How was inter-annotator agreement measured?

Measurement context

IL0-to-IL1 annotation.

10 annotators.

Each annotator annotated 72 texts (6 languages, 6 articles per language, 2 translations per article).

Each text contained about 250 words, so 72 texts contained about 18,000 words.

Of the 18,000 words, 1,268 (7%) were to be annotated. These were the nouns, verbs, adjectives, and adverbs.

Explicit agreement measure

Consider any pair of annotators and any token in the corpus.

Call each annotator's "total count" the count of categories assigned to the token.

Call each annotator's "shared count" the count of the categories in that annotator's assignment to the token that were also in the other annotator's assignment to the token.

Then the agreement of that pair of annotators on that token is the sum of the 2 shared counts divided by the sum of the 2 total counts.

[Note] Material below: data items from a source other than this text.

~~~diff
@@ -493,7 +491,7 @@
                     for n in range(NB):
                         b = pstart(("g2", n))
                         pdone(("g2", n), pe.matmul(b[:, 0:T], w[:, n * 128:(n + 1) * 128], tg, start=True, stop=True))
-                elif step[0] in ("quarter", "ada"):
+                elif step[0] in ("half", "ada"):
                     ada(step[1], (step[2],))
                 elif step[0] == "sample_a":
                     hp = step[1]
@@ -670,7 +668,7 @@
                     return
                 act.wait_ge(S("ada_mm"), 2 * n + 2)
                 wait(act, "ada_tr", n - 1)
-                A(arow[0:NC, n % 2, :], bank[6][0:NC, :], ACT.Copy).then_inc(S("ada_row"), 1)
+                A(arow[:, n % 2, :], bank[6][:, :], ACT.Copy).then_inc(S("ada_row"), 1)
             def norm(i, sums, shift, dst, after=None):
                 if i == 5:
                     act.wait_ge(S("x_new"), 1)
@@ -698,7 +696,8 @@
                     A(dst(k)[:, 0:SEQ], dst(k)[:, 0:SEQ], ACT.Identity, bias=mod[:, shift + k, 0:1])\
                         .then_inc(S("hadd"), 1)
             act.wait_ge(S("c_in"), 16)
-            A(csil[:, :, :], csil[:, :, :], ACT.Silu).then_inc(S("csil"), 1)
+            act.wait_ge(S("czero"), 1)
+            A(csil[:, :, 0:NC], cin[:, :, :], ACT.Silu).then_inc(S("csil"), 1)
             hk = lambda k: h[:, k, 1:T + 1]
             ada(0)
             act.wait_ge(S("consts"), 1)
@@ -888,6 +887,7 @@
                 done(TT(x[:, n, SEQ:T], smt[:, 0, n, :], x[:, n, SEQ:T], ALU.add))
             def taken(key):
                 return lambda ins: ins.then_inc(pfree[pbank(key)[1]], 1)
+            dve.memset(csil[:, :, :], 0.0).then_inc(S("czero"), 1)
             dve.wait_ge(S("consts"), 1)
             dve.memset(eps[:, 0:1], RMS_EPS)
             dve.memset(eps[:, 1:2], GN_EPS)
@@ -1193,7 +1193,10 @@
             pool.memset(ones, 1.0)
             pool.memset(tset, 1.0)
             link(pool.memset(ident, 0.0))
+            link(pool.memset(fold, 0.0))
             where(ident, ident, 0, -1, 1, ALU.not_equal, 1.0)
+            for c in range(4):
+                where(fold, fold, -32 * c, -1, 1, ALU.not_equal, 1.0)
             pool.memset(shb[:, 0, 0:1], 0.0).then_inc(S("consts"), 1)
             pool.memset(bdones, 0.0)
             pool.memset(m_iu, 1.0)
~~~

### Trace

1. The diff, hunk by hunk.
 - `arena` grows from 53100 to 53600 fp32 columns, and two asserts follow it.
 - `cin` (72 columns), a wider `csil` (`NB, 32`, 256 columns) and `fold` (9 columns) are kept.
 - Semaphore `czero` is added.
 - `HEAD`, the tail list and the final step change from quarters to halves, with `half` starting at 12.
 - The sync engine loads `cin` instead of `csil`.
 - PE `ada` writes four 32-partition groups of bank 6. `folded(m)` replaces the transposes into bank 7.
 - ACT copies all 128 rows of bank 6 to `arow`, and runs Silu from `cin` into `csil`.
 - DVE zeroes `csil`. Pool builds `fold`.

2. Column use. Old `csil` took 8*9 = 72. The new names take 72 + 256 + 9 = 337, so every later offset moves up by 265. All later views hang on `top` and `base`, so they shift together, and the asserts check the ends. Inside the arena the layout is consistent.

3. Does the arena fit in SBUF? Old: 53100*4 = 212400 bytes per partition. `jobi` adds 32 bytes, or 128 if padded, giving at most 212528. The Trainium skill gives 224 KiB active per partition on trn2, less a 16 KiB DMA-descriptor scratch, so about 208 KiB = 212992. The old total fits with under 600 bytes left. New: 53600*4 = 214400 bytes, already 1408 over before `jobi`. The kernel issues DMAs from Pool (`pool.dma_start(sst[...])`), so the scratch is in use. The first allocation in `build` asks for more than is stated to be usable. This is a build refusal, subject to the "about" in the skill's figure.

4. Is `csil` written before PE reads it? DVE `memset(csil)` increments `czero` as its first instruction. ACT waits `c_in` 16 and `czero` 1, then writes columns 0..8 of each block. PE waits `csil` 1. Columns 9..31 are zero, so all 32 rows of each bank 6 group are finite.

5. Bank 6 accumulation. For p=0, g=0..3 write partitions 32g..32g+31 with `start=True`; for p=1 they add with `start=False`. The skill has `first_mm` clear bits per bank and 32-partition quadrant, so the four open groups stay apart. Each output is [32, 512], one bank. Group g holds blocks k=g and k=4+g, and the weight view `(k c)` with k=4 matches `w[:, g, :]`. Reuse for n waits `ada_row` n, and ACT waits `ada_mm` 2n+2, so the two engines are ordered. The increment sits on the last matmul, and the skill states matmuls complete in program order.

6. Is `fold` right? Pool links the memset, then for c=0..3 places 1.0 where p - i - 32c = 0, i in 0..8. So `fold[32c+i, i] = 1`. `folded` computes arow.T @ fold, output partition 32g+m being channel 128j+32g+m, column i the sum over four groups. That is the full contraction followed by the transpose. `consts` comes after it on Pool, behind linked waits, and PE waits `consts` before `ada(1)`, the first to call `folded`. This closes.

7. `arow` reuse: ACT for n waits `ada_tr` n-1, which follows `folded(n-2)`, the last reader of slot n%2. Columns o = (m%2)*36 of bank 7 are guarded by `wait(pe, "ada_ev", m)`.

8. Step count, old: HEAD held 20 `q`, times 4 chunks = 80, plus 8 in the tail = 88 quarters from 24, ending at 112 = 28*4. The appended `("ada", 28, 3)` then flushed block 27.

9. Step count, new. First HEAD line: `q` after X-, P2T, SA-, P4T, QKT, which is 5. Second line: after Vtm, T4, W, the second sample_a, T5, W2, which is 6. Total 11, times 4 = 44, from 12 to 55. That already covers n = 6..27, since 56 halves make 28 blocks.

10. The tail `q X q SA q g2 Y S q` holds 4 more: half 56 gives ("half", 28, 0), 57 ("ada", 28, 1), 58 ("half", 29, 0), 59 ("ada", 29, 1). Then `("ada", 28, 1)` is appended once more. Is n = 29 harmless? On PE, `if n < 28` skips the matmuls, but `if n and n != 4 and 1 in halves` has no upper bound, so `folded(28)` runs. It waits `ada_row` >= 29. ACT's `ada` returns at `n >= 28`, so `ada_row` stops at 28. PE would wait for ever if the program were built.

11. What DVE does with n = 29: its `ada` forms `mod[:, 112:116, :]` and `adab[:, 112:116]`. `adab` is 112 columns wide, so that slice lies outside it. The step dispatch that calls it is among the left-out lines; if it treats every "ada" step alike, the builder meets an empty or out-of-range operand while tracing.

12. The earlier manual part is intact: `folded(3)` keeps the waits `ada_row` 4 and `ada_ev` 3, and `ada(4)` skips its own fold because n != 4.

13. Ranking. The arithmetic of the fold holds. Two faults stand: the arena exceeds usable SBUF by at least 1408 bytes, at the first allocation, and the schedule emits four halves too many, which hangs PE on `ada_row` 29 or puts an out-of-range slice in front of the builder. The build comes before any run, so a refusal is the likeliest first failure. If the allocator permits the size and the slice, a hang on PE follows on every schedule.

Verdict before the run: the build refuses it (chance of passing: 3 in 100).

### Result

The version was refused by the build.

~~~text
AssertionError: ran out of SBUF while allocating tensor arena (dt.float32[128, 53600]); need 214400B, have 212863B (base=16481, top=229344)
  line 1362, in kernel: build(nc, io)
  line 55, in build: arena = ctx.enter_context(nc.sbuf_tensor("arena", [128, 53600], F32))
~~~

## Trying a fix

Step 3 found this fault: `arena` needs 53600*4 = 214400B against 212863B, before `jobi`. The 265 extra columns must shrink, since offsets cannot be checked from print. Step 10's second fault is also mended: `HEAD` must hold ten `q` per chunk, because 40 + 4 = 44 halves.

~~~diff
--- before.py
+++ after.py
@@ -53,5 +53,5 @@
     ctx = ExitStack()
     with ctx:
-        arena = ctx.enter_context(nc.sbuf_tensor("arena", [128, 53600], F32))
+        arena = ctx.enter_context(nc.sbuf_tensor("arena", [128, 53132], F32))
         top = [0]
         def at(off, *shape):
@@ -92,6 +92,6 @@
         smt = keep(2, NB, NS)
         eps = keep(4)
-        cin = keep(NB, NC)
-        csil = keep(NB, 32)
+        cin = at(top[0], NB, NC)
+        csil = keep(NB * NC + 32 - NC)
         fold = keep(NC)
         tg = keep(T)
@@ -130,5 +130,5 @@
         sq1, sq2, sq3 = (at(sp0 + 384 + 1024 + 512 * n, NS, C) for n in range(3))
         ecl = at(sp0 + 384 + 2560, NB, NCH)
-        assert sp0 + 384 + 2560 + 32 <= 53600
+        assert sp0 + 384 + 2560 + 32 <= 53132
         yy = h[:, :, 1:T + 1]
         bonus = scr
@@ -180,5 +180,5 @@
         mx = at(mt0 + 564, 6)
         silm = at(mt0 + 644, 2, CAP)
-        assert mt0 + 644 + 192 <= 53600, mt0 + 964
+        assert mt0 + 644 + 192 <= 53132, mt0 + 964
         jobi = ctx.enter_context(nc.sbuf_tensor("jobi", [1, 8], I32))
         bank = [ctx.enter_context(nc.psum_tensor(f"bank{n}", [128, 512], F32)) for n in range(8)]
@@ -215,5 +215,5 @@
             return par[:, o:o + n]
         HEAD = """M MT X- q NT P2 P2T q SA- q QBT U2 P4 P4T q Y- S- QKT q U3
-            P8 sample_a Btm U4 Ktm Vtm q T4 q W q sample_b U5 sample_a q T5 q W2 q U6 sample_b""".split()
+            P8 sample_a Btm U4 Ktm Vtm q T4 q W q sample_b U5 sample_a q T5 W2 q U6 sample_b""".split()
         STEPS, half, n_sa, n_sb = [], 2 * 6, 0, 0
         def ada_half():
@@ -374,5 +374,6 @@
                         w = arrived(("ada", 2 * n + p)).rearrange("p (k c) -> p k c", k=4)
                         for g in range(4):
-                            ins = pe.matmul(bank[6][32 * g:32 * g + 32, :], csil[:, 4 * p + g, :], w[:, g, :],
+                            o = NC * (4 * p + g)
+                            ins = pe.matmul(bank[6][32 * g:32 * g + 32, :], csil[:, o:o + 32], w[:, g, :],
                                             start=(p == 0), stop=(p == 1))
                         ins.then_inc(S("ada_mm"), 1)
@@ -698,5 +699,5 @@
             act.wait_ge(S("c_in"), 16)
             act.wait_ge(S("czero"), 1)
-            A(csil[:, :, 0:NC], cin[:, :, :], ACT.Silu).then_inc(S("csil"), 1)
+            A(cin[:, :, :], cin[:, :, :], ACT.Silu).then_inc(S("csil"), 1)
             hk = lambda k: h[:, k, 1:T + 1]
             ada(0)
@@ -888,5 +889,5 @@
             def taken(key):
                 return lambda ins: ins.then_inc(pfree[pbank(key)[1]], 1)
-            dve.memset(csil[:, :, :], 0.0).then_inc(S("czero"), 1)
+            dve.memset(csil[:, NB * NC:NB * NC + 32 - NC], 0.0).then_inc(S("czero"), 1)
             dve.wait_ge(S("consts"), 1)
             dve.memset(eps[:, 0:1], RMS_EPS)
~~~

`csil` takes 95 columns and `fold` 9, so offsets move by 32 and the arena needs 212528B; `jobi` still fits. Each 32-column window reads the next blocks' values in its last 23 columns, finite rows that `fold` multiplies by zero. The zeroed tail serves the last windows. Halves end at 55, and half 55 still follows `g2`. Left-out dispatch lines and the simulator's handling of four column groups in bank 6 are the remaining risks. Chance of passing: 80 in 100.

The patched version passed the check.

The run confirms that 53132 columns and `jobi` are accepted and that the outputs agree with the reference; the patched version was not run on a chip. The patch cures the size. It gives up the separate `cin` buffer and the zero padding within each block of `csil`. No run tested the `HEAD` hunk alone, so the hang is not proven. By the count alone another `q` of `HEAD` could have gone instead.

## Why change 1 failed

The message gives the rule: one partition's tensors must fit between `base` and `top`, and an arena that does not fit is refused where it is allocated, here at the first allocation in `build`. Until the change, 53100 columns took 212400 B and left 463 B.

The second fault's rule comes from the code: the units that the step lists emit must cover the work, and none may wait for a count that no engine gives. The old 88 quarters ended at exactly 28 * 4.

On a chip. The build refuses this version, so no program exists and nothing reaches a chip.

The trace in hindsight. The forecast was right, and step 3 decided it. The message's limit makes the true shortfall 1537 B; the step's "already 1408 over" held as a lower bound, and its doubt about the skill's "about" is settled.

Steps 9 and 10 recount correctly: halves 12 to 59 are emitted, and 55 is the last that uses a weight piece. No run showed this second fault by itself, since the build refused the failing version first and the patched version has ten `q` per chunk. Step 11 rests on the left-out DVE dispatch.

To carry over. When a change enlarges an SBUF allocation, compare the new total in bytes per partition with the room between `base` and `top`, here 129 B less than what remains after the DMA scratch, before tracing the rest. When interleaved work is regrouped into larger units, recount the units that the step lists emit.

The agreement of that pair of annotators on the corpus is the mean of the pair's agreements on all the tokens.

The explicit agreement measure is the mean of all pairs' agreements on the corpus.

Implicit agreement measure

More cryptically described. Apparently, the fraction of all categories (e.g., 110,000 word senses) on which an annotator pair's members both assign or both fail to assign to a word. Thus, if you assign only "buffalo" and I assign only "whisky" to "bank" and there are 110,000 senses, our agreement on "bank" is 109,998/110,000.

Derived measures

Kappa statistic derived from each agreement measure.